What’s the time resolution of your scope measurements?
The nominal power rating of a CPU or GPU is based on the average power consumption across tens of seconds and it mostly important for managing thermal issues, i.e. sizing of cooling solutions, which is why it is sometimes called TDP (thermal design power). The same is true for the nominal power rating of PCIe auxilliary power cables which nominally supply up to 150W per 8-pin connector and up to 75W per 6-pin connector.
Rapid changes in workload intensity in conjunction with dynamic clocking employed by modern high-performance processors (CPUs as well as GPUs) can lead to significant power spikes on the order of microseconds to tens of microseconds. These power spikes can be more pronounced in compute apps than in graphics apps, as these different application classes exercise the functional units of the GPU differently, and are commonly observed with machine learning apps.
So if your oscilloscope can measure with, say, millisecond resolution then it would be normal to observe such power spikes, though I am a bit surprised that they would reach as high as 600W. While CPU and GPU power spikes are usually not in sync, quasi-simultaneous power spikes can occur and can contribute to a power supply being overwhelmed. When this happens, it most frequently manifests as random re-boots a few minutes into running a machine-learning application. This is caused by the power spike leading to a voltage drop (“brown-out”). In more severe cases, the power supply itself may shut down.
A properly sized PSU (power supply unit) is therefore important for HPC systems including those running AI tasks. My standing recommendation for rock-solid operation across a projected system life span of five years is to size the PSU such that the sum of the nominal power consumption of all system components does not significantly exceed 60% of the nominal power rating of the PSU. Assume 0.4W per GB of DDR4 system memory when summing the nominal power consumption of the system components.

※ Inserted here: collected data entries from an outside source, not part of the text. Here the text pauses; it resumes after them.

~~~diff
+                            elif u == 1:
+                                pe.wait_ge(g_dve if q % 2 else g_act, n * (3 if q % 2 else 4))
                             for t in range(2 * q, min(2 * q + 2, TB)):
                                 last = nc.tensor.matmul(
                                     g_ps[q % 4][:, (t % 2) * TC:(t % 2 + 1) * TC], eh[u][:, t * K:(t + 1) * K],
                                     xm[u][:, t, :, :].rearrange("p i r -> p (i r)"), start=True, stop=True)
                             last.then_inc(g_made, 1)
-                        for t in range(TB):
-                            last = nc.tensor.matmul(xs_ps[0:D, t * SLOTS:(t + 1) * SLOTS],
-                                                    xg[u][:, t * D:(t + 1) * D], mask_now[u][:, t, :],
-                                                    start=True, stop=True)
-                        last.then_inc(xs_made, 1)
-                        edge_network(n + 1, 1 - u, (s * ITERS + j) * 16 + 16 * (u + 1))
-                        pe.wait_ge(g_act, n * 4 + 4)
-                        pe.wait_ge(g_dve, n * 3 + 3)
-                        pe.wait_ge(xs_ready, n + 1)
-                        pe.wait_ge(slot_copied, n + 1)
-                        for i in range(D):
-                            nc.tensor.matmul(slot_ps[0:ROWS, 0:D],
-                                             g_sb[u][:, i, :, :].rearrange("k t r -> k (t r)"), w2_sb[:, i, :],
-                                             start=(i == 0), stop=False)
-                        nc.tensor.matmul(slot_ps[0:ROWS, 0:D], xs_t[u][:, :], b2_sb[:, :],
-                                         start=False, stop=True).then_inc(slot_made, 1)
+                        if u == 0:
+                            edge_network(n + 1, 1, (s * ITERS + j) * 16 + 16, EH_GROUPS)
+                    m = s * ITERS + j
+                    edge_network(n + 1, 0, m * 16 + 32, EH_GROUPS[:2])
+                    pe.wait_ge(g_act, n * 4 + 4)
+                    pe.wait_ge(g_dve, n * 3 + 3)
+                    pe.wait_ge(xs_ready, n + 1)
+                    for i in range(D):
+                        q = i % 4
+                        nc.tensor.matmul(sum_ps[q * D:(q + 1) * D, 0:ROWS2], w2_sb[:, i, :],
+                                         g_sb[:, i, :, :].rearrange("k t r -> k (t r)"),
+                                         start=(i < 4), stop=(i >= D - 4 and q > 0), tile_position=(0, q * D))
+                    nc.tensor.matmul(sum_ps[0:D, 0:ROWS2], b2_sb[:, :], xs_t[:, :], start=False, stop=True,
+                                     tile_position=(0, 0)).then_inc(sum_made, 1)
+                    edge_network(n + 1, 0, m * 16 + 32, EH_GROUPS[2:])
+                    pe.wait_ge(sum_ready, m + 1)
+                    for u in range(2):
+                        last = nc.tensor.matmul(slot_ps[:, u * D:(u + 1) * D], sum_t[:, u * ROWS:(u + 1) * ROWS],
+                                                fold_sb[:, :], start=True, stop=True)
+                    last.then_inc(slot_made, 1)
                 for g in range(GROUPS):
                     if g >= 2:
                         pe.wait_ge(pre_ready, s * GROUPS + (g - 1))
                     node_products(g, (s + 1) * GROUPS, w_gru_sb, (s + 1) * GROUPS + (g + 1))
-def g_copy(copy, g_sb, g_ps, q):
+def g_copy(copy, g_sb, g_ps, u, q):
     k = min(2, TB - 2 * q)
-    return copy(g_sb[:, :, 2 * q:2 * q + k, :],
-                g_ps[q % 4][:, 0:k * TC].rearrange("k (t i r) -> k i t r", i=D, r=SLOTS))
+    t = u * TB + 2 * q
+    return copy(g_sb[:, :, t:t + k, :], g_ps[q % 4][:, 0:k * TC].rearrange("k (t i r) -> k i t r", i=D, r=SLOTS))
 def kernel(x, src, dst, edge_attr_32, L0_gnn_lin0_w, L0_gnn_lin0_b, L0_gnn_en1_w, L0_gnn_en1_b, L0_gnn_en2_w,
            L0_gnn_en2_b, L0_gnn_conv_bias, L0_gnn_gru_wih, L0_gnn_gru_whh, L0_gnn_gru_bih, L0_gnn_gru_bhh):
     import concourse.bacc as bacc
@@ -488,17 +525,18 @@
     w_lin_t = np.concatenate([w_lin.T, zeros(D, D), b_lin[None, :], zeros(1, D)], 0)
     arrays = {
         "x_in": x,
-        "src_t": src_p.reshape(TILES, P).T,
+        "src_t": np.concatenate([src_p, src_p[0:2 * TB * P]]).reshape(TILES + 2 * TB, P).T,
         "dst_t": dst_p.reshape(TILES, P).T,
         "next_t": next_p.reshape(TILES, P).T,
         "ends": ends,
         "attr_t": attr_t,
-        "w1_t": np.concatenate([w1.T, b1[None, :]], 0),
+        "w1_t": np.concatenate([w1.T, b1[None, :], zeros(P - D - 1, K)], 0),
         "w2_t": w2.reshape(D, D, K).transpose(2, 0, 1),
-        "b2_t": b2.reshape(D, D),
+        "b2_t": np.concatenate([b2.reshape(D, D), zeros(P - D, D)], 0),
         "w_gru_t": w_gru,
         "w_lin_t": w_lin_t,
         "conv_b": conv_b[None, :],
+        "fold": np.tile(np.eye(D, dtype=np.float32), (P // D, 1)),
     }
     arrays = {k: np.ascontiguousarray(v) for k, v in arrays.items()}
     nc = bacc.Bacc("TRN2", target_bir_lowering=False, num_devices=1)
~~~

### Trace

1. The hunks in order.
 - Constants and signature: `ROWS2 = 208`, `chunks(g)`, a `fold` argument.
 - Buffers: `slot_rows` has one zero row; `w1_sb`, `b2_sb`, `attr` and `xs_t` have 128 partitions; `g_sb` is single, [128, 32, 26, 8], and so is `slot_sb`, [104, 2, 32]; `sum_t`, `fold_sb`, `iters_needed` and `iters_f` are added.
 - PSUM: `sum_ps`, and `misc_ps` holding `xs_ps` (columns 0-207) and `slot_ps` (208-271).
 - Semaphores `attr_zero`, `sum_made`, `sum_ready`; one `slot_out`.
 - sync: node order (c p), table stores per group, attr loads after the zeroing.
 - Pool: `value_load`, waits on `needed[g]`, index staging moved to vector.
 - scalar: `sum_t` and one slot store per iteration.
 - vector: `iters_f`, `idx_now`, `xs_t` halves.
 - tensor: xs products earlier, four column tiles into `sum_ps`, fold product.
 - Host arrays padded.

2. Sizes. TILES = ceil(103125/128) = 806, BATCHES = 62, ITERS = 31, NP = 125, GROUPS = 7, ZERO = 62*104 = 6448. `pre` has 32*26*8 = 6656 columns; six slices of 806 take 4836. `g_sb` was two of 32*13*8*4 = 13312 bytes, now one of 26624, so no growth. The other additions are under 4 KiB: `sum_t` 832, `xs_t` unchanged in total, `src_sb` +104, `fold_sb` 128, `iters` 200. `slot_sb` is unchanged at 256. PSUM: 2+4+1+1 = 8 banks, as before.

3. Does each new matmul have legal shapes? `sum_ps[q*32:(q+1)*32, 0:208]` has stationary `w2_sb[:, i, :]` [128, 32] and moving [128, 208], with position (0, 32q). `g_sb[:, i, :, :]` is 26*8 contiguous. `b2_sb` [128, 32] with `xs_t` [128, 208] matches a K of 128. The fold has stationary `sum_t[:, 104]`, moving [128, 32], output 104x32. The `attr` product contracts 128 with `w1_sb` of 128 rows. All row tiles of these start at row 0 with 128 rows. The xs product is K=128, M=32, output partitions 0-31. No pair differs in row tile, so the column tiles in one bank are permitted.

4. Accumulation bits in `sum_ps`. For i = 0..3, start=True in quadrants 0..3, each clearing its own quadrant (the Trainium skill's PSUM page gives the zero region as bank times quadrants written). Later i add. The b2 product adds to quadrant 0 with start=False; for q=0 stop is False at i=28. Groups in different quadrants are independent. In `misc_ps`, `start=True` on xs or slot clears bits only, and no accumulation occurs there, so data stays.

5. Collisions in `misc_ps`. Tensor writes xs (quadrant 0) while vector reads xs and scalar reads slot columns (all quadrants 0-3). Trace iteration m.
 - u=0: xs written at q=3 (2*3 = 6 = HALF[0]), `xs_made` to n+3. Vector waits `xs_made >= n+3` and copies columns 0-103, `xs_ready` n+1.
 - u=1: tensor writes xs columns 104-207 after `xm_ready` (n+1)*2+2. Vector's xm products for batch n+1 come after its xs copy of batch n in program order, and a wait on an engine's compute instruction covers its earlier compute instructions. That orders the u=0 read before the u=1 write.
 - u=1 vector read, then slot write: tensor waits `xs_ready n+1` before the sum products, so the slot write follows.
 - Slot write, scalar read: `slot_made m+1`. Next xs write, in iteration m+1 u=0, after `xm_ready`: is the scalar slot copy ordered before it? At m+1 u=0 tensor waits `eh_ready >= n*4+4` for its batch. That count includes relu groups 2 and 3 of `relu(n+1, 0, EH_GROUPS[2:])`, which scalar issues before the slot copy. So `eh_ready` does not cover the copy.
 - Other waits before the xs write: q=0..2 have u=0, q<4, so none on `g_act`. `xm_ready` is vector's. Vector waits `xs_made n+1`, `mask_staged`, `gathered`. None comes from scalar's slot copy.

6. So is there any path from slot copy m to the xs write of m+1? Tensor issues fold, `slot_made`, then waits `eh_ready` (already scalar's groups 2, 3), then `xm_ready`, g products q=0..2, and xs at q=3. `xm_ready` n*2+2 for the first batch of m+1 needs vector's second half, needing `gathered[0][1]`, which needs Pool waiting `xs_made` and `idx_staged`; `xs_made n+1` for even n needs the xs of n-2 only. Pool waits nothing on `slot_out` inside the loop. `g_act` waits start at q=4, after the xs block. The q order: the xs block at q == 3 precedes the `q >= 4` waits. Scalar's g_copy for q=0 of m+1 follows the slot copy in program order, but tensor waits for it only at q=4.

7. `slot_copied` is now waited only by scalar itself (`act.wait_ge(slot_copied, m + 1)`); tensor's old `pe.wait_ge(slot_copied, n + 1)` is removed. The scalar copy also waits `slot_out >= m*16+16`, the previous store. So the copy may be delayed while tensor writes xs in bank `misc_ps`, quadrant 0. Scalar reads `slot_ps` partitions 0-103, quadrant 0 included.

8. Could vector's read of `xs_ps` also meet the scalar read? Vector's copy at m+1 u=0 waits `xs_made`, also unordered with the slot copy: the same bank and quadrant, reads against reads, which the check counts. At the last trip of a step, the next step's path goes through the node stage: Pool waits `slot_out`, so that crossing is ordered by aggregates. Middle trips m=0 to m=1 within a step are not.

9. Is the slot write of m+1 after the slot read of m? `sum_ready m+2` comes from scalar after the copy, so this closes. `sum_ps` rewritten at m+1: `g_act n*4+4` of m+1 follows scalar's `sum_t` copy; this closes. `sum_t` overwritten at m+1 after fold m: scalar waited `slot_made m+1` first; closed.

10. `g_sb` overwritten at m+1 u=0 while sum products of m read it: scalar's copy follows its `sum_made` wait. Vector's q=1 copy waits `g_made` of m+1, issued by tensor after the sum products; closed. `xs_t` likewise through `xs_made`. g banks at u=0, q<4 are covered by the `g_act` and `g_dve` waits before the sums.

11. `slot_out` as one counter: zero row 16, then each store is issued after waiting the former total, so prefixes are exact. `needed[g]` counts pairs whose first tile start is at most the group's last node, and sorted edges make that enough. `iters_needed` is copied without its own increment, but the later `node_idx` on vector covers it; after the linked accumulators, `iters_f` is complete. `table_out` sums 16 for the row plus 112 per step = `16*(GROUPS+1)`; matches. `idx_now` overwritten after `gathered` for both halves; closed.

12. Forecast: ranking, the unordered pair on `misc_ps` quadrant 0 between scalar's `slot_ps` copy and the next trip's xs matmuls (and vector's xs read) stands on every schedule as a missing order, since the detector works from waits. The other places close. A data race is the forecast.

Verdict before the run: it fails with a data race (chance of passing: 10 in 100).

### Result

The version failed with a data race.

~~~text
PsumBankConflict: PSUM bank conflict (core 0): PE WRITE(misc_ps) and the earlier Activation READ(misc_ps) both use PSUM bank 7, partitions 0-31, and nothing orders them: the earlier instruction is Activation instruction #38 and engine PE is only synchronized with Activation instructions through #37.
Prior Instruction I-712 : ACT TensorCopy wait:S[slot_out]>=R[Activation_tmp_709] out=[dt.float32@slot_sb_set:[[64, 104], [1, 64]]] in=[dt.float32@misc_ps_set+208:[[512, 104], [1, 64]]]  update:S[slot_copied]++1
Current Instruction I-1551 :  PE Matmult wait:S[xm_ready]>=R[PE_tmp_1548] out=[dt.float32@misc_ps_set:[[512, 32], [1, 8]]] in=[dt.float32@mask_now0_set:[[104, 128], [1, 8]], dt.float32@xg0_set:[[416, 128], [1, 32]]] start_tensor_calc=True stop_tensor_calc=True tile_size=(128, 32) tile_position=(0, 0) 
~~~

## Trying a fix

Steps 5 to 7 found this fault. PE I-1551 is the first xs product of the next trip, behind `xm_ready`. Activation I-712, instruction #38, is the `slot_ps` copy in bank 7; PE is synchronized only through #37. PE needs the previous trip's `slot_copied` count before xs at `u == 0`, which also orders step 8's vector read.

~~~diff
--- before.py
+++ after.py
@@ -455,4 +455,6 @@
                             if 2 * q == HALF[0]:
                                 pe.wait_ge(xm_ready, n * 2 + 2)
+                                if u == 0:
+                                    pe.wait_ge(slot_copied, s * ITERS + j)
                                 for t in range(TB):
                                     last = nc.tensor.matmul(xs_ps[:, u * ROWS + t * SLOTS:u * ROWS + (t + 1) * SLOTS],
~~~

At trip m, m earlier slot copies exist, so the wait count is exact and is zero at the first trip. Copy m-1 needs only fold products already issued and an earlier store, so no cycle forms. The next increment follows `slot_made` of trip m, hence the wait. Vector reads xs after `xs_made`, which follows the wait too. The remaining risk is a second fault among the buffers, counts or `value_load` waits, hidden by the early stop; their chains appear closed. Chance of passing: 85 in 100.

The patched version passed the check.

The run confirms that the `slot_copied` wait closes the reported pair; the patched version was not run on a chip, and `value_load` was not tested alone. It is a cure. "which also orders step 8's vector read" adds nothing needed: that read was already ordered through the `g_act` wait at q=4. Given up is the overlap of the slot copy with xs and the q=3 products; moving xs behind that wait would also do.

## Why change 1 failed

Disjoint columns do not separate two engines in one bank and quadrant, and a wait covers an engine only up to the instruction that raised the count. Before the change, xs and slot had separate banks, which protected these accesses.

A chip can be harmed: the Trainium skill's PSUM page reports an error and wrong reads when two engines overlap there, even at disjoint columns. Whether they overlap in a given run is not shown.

In addition I recommend paying attention to the 80PLUS rating of the PSU, and use an 80PLUS Gold compliant PSU as the minimum for a high-performance workstation, with 80PLUS Platinum preferred. For a high-performance server, 80PLUS Platinum as the minimum, with 80PLUS Titanium preferred. PSUs with high 80PLUS ratings are more efficient, tend to run cooler (which helps extend the lifetime of electronic components), usually are designed with higher engineering margins and with better quality components, and often come with longer vendor warranties. The recommendation for a higher 80PLUS level for servers is based on difference in duty cycle compared to a workstation.
Per this Reddit thread, the 600W spikes you observed with the RTX 3090 are roughly in line with what others have observed:
I had a chat to Seasonic, they let me know that in their labs they have seen RTX 3090 transient loads spike to north of 550W before the power limits kick in and pull them back down.
There are some comments in that thread that NVIDIA and CPU manufacturers “need to get power spikes under control”. CPUs and GPUs already have active power management, but any such mechanism has finite response time. Best I know, current systems respond within 100 milliseconds, possibly less than that. While hardware vendors may be able to reduce the response time further (I do not have the expertise to guesstimate what a reasonable lower bound could be), it will never be zero and therefore power spikes will continue to exist.
[Even later:] This review of the RTX 3090 FE includes oscilloscope pictures in which some narrow 1-millisecond power spikes of up to 570W are visible. They conclude:
For this card, I would therefore calculate at least 460 to 500 watts as a proportion of the total secondary power consumption of the system
Their graph showing the highest power draw observed over various durations seems to suggest that the RTX 3090 power management is capable of reducing power draw to the 350W nominal limit within about 25 milliseconds.